# [Task]
Each record is to be repeated exactly as it stands below.

Data records:
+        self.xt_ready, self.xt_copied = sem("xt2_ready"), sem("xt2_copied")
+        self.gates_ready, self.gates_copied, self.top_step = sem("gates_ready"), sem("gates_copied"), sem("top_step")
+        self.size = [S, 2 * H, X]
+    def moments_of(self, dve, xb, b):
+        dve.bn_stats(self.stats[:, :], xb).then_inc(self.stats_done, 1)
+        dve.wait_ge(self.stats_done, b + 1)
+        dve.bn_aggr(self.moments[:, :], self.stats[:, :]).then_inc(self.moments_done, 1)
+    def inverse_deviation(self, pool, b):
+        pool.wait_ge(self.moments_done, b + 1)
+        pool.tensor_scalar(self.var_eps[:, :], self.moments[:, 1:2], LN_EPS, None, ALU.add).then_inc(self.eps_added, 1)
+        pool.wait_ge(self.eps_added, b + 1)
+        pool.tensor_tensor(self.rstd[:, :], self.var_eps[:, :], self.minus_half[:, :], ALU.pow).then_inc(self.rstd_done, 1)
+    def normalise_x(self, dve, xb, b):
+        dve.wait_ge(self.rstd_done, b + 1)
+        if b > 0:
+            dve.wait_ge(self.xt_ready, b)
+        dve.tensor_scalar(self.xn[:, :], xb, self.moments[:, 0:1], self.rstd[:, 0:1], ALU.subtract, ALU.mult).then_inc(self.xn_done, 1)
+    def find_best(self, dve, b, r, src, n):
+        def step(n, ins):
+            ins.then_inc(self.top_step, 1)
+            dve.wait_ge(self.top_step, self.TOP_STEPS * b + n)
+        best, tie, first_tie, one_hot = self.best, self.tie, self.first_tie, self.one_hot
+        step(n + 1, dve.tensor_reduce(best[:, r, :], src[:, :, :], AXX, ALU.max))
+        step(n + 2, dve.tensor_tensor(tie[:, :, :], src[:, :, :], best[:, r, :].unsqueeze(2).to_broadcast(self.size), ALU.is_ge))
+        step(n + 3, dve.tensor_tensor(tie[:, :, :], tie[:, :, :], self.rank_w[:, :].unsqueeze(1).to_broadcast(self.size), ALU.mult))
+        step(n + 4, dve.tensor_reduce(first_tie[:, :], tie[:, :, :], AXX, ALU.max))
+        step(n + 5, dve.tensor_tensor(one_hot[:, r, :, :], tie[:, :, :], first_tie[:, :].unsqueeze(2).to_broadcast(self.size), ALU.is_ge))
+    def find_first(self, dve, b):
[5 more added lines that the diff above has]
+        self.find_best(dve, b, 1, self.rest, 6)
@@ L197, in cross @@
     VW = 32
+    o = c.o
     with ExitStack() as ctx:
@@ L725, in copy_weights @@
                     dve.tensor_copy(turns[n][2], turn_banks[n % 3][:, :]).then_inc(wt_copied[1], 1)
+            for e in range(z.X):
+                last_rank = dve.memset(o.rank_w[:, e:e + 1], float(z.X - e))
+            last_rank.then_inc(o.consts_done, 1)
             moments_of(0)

# [Reply]
+        self.xt_ready, self.xt_copied = sem("xt2_ready"), sem("xt2_copied")
+        self.gates_ready, self.gates_copied, self.top_step = sem("gates_ready"), sem("gates_copied"), sem("top_step")
+        self.size = [S, 2 * H, X]
+    def moments_of(self, dve, xb, b):
+        dve.bn_stats(self.stats[:, :], xb).then_inc(self.stats_done, 1)
+        dve.wait_ge(self.stats_done, b + 1)
+        dve.bn_aggr(self.moments[:, :], self.stats[:, :]).then_inc(self.moments_done, 1)
+    def inverse_deviation(self, pool, b):
+        pool.wait_ge(self.moments_done, b + 1)
+        pool.tensor_scalar(self.var_eps[:, :], self.moments[:, 1:2], LN_EPS, None, ALU.add).then_inc(self.eps_added, 1)
+        pool.wait_ge(self.eps_added, b + 1)
+        pool.tensor_tensor(self.rstd[:, :], self.var_eps[:, :], self.minus_half[:, :], ALU.pow).then_inc(self.rstd_done, 1)
+    def normalise_x(self, dve, xb, b):
+        dve.wait_ge(self.rstd_done, b + 1)
+        if b > 0:
+            dve.wait_ge(self.xt_ready, b)
+        dve.tensor_scalar(self.xn[:, :], xb, self.moments[:, 0:1], self.rstd[:, 0:1], ALU.subtract, ALU.mult).then_inc(self.xn_done, 1)
+    def find_best(self, dve, b, r, src, n):
+        def step(n, ins):
+            ins.then_inc(self.top_step, 1)
+            dve.wait_ge(self.top_step, self.TOP_STEPS * b + n)
+        best, tie, first_tie, one_hot = self.best, self.tie, self.first_tie, self.one_hot
+        step(n + 1, dve.tensor_reduce(best[:, r, :], src[:, :, :], AXX, ALU.max))
+        step(n + 2, dve.tensor_tensor(tie[:, :, :], src[:, :, :], best[:, r, :].unsqueeze(2).to_broadcast(self.size), ALU.is_ge))
+        step(n + 3, dve.tensor_tensor(tie[:, :, :], tie[:, :, :], self.rank_w[:, :].unsqueeze(1).to_broadcast(self.size), ALU.mult))
+        step(n + 4, dve.tensor_reduce(first_tie[:, :], tie[:, :, :], AXX, ALU.max))
+        step(n + 5, dve.tensor_tensor(one_hot[:, r, :, :], tie[:, :, :], first_tie[:, :].unsqueeze(2).to_broadcast(self.size), ALU.is_ge))
+    def find_first(self, dve, b):
[5 more added lines that the diff above has]
+        self.find_best(dve, b, 1, self.rest, 6)
@@ L197, in cross @@
     VW = 32
+    o = c.o
     with ExitStack() as ctx:
@@ L725, in copy_weights @@
                     dve.tensor_copy(turns[n][2], turn_banks[n % 3][:, :]).then_inc(wt_copied[1], 1)
+            for e in range(z.X):
+                last_rank = dve.memset(o.rank_w[:, e:e + 1], float(z.X - e))
+            last_rank.then_inc(o.consts_done, 1)
             moments_of(0)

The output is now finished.